START EXERCISE MATERIAL

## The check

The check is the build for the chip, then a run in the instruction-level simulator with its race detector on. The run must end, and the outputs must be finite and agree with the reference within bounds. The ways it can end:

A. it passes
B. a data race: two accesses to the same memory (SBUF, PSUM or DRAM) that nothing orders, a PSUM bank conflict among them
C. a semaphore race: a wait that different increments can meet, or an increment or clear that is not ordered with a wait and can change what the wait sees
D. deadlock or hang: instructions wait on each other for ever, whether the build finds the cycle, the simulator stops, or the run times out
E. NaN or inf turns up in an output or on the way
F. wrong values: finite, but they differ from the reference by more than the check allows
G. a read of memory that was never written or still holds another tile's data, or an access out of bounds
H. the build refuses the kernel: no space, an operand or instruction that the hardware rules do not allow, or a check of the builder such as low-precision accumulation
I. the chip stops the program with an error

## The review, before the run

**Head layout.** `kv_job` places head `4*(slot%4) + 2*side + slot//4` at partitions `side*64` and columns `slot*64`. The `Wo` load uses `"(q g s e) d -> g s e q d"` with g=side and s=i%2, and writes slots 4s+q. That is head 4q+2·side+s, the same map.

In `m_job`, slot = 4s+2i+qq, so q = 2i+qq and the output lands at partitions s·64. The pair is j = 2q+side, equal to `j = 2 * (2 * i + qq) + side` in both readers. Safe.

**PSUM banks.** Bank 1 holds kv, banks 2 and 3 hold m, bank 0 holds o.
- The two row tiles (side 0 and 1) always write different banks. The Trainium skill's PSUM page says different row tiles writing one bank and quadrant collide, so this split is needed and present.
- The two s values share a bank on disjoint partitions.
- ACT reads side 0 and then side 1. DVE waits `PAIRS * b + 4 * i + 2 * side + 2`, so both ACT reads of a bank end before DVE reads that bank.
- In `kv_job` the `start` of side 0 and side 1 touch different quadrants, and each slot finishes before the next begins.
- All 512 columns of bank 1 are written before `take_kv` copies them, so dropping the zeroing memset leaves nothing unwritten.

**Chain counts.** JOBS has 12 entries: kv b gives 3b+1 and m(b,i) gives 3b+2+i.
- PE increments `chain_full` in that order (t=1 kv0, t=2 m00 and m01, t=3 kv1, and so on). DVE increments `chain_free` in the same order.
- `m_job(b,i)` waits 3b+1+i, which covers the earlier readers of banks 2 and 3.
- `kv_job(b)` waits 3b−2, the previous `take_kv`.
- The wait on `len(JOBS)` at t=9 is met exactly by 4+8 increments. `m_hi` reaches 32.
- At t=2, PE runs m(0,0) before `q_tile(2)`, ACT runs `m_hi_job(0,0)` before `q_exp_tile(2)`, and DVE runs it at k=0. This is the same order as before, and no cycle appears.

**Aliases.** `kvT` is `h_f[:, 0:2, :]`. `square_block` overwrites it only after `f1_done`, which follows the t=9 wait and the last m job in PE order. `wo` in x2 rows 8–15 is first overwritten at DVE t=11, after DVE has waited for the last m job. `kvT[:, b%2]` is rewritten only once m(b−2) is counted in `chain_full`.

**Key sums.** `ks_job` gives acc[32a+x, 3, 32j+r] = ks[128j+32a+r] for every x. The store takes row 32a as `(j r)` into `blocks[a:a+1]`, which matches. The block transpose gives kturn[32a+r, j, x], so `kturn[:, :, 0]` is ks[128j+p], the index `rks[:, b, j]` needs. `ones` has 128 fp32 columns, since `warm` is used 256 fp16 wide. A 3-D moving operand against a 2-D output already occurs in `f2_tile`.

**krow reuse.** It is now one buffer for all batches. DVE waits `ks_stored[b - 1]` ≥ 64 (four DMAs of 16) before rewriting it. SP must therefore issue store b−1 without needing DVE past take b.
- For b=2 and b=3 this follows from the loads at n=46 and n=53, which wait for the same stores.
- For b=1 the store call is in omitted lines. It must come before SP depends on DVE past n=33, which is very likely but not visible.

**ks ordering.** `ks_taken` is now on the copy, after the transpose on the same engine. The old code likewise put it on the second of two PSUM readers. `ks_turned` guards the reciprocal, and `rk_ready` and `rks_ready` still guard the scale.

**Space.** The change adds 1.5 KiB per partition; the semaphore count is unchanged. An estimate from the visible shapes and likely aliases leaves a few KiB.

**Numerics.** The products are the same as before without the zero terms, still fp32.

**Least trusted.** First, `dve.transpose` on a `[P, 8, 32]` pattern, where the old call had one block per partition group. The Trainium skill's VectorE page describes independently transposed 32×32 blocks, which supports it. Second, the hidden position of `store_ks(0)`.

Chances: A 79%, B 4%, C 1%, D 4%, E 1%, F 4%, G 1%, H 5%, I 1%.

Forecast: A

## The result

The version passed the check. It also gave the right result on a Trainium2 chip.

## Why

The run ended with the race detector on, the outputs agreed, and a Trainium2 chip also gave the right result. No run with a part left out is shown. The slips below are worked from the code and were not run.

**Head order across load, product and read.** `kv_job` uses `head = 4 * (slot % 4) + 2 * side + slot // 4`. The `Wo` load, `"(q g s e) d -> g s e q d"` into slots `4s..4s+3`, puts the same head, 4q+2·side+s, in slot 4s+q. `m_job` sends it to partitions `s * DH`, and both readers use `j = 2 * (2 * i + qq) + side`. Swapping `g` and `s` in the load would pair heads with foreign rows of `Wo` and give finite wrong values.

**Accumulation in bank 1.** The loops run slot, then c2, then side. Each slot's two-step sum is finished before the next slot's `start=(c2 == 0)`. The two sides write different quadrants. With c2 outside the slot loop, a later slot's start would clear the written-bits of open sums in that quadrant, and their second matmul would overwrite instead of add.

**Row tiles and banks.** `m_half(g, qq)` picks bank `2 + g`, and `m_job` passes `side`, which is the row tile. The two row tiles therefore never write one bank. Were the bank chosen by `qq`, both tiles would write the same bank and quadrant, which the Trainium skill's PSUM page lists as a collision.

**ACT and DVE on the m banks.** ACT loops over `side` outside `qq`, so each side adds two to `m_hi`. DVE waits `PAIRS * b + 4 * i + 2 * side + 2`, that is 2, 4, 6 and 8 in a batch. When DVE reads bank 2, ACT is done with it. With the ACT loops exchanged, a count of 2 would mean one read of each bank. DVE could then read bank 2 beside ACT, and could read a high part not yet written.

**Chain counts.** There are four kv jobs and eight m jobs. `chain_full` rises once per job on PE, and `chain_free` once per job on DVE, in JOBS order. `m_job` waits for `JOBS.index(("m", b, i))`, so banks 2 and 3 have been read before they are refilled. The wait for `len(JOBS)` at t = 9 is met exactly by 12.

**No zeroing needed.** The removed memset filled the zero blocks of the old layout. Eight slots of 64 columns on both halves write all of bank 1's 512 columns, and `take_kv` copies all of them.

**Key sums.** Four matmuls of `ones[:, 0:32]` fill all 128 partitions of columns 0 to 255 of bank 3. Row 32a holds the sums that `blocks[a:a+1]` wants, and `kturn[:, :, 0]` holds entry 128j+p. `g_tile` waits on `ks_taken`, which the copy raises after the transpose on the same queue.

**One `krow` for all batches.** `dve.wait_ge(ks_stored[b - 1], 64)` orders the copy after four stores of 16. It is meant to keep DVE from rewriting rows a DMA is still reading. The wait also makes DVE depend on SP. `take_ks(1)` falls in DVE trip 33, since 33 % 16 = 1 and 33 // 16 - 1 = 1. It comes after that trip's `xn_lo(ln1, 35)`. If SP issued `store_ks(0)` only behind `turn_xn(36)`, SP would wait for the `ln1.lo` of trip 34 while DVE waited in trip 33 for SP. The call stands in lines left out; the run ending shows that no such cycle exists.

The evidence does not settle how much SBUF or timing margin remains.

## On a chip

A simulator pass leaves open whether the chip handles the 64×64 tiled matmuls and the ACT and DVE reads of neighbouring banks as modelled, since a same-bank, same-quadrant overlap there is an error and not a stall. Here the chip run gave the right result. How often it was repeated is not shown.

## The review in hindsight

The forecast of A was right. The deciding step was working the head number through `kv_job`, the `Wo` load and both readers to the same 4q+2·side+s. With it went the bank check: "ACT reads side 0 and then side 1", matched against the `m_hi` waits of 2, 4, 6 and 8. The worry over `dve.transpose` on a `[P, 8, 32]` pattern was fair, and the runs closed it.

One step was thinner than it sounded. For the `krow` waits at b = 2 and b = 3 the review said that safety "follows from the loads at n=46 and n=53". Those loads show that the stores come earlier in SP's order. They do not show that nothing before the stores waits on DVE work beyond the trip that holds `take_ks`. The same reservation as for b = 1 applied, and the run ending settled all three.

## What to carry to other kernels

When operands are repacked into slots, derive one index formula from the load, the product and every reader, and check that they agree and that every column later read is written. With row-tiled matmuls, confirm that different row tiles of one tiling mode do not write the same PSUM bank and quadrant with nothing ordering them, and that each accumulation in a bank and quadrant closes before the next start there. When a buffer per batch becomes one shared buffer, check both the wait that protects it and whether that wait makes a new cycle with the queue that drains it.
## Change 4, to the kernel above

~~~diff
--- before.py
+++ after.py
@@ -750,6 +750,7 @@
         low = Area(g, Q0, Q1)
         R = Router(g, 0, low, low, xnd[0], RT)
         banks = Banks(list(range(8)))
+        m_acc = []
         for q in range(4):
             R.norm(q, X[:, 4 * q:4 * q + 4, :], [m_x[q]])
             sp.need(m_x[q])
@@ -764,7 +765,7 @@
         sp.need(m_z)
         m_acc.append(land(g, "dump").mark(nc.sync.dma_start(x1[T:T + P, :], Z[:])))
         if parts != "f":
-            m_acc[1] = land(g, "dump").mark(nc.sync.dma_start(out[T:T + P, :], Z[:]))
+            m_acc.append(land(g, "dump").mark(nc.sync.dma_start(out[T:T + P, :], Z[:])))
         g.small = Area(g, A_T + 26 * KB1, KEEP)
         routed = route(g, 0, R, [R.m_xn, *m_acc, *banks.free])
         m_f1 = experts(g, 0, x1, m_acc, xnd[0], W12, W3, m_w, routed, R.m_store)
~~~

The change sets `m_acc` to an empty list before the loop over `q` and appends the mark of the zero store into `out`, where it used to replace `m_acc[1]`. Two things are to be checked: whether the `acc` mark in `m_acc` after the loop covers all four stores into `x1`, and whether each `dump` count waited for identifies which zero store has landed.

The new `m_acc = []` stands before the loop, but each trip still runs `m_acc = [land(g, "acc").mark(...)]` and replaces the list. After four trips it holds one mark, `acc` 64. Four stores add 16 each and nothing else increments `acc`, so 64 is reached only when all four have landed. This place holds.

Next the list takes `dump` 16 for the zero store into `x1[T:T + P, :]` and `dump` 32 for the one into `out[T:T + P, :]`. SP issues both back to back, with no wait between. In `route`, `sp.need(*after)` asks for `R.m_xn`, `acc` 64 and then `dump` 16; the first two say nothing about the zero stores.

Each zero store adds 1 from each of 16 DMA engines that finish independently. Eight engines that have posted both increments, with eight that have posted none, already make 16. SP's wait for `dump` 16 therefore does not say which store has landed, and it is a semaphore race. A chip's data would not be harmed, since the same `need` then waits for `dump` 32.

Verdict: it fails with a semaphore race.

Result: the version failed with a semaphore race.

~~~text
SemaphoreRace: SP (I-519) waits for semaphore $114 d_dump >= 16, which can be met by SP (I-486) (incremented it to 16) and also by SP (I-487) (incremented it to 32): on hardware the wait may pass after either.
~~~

END EXERCISE MATERIAL

*YOUR TASK*:
Only lines containing the string "independently" belong in the answer; find them in the data above and copy them.

*TASK RESULT*:
**Least trusted.** First, `dve.transpose` on a `[P, 8, 32]` pattern, where the old call had one block per partition group. The Trainium skill's VectorE page describes independently transposed 32×32 blocks, which supports it. Second, the hidden position of `store_ks(0)`.
Each zero store adds 1 from each of 16 DMA engines that finish independently. Eight engines that have posted both increments, with eight that have posted none, already make 16. SP's wait for `dump` 16 therefore does not say which store has landed, and it is a semaphore race. A chip's data would not be harmed, since the same `need` then waits for `dump` 32.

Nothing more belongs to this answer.